Here’s my requirements.txt:
# requirements.txt
awswrangler[zstd, s3]
And the Dockerfile to build the layer:
# Dockerfile
FROM public.ecr.aws/lambda/python:3.9-x86_64
# Create the directory structure for the layer
RUN mkdir -p /asset/python/lib/python3.9/site-packages
# Copy requirements file
COPY requirements.txt /
# Install dependencies into the layer directory
RUN pip install -r /requirements.txt -t /asset/python/lib/python3.9/site-packages
# The final asset will be in the /asset directory
Build and package the layer:
# Build the Docker image
docker build -t lambda-layer-builder .
# Create a container from the image so we can copy the file out
docker create --name builder lambda-layer-builder
# Copy the built layer (the /asset/python directory) to your local machine
docker cp builder:/asset/python ./build/
# Clean up the container
docker rm builder
# Now zip the result
cd build
zip -r layer.zip python
cd ..
Size Matters: My custom layer.zip was almost 85MB. Lambda allows direct uploads up to 50MB for the zip, but for anything over it, it’s best practice to upload the layer.zip to S3 and create the Lambda Layer version by pointing to the S3 object, as it allow the layer zip files up to 250 MB.
I followed this blog to integrate this custom layer into the lambda function.
Round 4
With my custom awswrangler[zstd,s3]
layer in place, I deployed, triggered the Lambda, and…
[ERROR] Runtime.ImportModuleError: Unable to import module 'lambda_function': No module named 's3fs'
Traceback (most recent call last):
Seriously? Despite specifying s3 as an extra for awswrangler
, which should pull in s3fs
, it seemed it wasn’t explicitly available in the Python path in a way the Lambda runtime.
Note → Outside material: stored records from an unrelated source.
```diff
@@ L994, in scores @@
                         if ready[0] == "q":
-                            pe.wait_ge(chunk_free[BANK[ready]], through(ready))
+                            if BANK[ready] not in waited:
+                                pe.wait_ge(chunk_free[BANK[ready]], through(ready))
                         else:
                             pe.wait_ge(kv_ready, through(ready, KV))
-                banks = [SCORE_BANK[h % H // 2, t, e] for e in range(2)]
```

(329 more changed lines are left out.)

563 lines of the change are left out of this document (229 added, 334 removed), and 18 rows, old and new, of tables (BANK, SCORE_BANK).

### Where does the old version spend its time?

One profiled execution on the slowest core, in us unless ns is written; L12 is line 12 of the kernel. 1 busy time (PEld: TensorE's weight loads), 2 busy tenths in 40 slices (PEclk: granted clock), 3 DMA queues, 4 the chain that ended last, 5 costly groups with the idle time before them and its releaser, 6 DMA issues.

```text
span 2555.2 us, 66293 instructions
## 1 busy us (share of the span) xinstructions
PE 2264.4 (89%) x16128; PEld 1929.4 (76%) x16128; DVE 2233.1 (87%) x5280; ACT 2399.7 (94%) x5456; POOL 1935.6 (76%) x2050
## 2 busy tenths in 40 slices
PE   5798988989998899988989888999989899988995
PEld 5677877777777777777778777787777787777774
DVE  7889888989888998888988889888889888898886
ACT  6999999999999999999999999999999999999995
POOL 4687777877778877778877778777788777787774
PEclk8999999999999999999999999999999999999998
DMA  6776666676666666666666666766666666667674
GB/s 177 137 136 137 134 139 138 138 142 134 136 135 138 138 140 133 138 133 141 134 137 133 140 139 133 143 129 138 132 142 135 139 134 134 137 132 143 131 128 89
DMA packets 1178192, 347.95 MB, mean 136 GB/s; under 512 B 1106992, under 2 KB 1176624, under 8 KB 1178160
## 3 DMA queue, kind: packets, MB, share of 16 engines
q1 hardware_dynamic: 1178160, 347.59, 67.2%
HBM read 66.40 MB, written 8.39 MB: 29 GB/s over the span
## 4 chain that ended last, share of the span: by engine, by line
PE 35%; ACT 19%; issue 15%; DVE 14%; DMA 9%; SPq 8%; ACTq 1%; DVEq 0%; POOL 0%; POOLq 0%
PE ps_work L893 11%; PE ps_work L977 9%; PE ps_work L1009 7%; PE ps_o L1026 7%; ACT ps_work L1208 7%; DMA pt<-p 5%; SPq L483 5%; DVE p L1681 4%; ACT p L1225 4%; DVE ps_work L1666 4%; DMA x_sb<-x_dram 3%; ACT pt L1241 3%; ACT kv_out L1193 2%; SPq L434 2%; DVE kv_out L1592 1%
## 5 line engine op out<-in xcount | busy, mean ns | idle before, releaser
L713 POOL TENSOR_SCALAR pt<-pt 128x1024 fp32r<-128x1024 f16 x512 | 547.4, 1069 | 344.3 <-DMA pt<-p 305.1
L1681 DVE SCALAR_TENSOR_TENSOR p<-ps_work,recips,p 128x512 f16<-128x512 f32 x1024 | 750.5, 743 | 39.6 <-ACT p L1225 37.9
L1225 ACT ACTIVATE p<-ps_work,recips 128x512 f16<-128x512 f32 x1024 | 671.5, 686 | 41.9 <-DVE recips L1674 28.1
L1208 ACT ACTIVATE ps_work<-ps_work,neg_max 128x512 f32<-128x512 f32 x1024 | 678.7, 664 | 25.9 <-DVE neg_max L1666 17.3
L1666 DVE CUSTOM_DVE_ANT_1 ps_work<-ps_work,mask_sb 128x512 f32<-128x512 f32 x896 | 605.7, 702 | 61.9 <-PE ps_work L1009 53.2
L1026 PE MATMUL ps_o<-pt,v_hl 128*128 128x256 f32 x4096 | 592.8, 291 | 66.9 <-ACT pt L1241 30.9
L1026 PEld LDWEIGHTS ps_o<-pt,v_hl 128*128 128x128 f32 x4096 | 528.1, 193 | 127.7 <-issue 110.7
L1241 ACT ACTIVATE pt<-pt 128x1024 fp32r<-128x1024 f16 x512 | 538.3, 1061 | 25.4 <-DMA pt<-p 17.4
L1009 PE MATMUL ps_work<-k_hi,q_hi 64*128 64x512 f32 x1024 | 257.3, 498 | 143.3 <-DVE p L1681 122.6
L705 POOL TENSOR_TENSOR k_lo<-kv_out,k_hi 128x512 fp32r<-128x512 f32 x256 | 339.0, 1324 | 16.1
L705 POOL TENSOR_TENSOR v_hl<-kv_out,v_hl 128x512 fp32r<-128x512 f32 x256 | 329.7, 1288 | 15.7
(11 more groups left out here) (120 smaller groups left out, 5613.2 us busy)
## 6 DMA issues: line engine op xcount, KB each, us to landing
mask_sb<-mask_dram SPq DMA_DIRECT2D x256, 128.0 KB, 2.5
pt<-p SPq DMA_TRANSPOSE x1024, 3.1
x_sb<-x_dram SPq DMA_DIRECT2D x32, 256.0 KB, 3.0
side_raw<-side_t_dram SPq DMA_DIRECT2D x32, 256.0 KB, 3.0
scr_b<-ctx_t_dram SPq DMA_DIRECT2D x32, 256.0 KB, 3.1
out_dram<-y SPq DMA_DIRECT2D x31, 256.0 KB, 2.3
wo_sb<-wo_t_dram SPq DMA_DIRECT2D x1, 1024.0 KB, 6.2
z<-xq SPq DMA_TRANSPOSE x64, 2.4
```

The Fix: One last layer. I decided to create a very minimal, separate layer just for s3fs
.
# requirements.txt
s3fs
I repeated the Docker build process above with this new requirements file, creating s3fs_layer.zip. This zip was small (around 10MB), so it fit comfortably alongside my custom awswrangler layer without busting size limits.
With this new s3fs_layer to my Lambda function… and FINALLY! Success! The Lambda could now read the zstd-compressed Parquet file from S3! The final configuration involved the customized awswrangler[zstd, s3]
and s3fp
layers.
Lessons Learned the Hard Way (So You Don’t Have to)
- Strategic Layering is Key: Respect Lambda’s function and size (e.g, layer) limits.
- Embrace IaC (like Pulumi): Rapidly iterate on configurations (regions, Python versions, layers) in code, avoiding manual errors and saving time.
- Build Lambda Layers with Docker: For reliable compatibility, mirror the Lambda runtime using Docker. Don’t assume official layers have every feature.
This journey through Lambda, Pulumi, and Python packaging was a tough but valuable lesson. May it smooth your path in the serverless world!